Since data is just a normal datatree, we can use the usual xarray tools to write and read files. Some situations this might be useful in are:

  • Saving preprocessed (i.e. interim) data, then later reloading it for further processing. One might download a whole series of data, then in a second, more iterative workflow, analyse it (without having to wait again for the download)

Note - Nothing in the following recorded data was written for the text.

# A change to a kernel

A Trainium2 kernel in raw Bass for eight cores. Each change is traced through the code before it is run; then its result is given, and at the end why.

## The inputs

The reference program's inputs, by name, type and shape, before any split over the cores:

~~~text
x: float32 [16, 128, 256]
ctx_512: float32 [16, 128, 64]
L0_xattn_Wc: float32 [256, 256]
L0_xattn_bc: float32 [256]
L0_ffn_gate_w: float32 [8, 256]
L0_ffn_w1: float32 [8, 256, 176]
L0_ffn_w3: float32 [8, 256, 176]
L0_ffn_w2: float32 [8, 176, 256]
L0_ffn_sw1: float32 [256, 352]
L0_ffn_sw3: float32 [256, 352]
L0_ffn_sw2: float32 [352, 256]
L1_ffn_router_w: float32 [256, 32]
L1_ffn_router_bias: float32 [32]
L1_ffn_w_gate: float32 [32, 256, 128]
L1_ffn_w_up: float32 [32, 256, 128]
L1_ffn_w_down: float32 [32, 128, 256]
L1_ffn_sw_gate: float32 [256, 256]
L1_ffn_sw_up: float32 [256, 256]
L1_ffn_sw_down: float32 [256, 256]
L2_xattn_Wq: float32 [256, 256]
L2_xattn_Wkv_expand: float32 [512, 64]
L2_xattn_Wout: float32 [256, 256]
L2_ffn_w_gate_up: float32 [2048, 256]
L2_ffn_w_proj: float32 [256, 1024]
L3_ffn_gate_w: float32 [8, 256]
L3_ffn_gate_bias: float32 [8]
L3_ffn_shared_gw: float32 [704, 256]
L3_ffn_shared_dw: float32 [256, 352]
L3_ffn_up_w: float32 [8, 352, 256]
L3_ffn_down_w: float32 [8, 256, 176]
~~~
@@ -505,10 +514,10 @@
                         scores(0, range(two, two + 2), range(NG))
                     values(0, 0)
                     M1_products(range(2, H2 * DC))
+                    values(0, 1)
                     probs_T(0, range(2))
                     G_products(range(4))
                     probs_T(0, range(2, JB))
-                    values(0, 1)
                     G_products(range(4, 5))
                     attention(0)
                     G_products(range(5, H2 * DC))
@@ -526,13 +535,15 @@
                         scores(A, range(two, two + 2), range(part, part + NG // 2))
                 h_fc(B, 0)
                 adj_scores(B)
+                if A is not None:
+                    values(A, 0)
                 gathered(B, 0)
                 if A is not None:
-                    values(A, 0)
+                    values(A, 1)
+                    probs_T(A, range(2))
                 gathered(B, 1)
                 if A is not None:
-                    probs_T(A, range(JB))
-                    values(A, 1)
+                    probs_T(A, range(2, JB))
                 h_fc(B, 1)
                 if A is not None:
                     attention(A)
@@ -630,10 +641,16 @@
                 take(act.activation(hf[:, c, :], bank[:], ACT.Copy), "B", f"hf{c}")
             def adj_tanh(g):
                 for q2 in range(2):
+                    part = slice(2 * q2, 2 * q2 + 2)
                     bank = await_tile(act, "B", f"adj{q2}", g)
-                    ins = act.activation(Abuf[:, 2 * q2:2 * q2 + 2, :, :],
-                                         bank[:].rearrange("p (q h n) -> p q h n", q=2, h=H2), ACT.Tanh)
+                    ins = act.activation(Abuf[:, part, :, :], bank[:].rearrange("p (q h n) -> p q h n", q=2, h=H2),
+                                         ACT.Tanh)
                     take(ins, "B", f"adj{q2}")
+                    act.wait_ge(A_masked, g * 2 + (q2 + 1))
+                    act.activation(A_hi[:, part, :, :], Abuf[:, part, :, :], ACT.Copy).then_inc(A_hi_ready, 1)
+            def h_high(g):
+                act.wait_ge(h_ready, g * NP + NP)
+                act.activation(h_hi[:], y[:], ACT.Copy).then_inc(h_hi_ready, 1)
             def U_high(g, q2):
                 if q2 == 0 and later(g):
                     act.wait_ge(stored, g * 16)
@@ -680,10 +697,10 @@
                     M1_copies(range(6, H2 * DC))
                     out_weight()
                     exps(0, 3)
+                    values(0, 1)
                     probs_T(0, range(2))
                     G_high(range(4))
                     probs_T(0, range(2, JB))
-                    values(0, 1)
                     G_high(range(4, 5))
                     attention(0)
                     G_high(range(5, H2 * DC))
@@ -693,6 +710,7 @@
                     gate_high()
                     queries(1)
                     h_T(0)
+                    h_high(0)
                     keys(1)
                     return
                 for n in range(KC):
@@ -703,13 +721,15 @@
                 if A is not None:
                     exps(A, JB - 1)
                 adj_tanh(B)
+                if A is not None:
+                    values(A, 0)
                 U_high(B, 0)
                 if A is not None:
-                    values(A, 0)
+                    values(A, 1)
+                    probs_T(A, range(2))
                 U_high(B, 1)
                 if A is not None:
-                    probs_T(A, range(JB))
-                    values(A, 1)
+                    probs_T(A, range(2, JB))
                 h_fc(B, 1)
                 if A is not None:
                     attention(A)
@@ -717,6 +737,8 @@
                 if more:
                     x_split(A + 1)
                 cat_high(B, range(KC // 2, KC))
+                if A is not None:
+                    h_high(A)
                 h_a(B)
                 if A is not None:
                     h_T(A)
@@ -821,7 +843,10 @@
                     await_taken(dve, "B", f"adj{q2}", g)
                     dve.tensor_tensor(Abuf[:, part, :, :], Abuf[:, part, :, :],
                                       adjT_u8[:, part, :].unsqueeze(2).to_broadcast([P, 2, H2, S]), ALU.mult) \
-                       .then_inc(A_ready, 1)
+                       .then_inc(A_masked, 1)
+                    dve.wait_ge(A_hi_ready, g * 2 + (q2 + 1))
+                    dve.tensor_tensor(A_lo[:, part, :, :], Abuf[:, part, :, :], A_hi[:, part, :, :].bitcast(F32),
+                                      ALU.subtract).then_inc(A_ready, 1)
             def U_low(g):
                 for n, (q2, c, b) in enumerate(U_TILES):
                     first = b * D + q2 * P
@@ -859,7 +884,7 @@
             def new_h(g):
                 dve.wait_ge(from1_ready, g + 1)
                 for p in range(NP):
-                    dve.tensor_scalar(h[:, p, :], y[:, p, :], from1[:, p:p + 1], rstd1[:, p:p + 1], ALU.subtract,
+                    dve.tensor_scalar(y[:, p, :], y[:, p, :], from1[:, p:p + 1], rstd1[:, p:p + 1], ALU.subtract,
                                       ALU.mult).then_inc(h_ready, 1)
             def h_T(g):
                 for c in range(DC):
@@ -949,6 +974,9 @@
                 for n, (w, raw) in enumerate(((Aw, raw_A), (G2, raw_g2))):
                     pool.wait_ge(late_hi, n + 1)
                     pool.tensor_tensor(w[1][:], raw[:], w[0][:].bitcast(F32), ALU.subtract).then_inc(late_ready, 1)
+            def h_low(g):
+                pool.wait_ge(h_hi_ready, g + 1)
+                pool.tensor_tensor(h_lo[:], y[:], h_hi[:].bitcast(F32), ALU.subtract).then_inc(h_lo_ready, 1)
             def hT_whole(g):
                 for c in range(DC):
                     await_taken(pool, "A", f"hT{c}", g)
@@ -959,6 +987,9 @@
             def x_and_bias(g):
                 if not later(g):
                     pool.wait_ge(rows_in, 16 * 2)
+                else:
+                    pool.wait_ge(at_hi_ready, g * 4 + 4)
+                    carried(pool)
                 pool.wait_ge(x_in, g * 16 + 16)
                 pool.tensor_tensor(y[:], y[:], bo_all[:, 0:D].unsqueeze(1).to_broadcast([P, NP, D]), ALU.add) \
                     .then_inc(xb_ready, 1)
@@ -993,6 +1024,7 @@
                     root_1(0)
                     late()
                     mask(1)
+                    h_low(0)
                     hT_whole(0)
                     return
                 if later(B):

  • Saving the output of a process to use in other tools

  • Saving the output of a process to later reload just for visualisation

from os import remove
from datatree import open_datatree

# Save the file as NetCDF
data.to_netcdf("testdata.nc")
# Load the data as a new datatree
reloaded_data = open_datatree("testdata.nc")
# Remove that file we just made
remove("testdata.nc")
print(reloaded_data)
DataTree('None', parent=None)
│   Dimensions:  ()
│   Data variables:
│       *empty*
│   Attributes:
│       PAL_meta:  {"TFA_Preprocess": {"dataset": "SW_OPER_MAGA_LR_1B", "timevar"...
└── DataTree('SW_OPER_MAGA_LR_1B')
        Dimensions:       (Timestamp: 10800, NEC: 3, TFA_Time: 10800)
        Coordinates:
          * Timestamp     (Timestamp) datetime64[ns] 2020-01-01 ... 2020-01-01T02:59:59
          * NEC           (NEC) <U1 'N' 'E' 'C'
          * TFA_Time      (TFA_Time) datetime64[ns] 2020-01-01 ... 2020-01-01T02:59:59
        Data variables:
            Spacecraft    (Timestamp) <U1 ...
            B_NEC         (Timestamp, NEC) float64 ...
            Longitude     (Timestamp) float64 ...
            MLT           (Timestamp) float64 ...
            Radius        (Timestamp) float64 ...
            Latitude      (Timestamp) float64 ...
            B_NEC_IGRF    (Timestamp, NEC) float64 ...
            QDLat         (Timestamp) float64 ...
            TFA_Variable  (TFA_Time) float64 ...
        Attributes:
            Sources:         ['SW_OPER_AUX_IGR_2__19000101T000000_20241231T235959_010...
            MagneticModels:  IGRF = IGRF(max_degree=13,min_degree=1)
            AppliedFilters:  []
            PAL_meta:        {"analysis_window": ["2020-01-01T00:00:00", "2020-01-01T...

The .swarmpal accessor#

Whenever you import swarmpal, this registers an accessor to datatrees, with extra tools available under <datatree>.swarmpal.<...>. One way in which this is used is to read metadata (stored within the datatree). Here we see that the Preprocess process from the TFA toolbox has saved the configuration which was used:

reloaded_data.swarmpal.pal_meta
{'.': {'TFA_Preprocess': {'dataset': 'SW_OPER_MAGA_LR_1B',
   'timevar': 'Timestamp',
   'active_variable': 'B_NEC',
   'active_component': 0,
   'sampling_rate': 1,
   'remove_model': False,
   'model': '',
   'convert_to_mfa': False,
   'use_magnitude': False,
   'clean_by_flags': False,
   'flagclean_varname': '',
   'flagclean_flagname': '',
   'flagclean_maxval': None}},
 'SW_OPER_MAGA_LR_1B': {'analysis_window': ['2020-01-01T00:00:00',
   '2020-01-01T03:00:00'],
  'magnetic_models': {'IGRF': 'IGRF(max_degree=13,min_degree=1)'}}}

Since this is stored within the data itself, this is preserved over round trips through files so that a following process can see this information, even in a different session.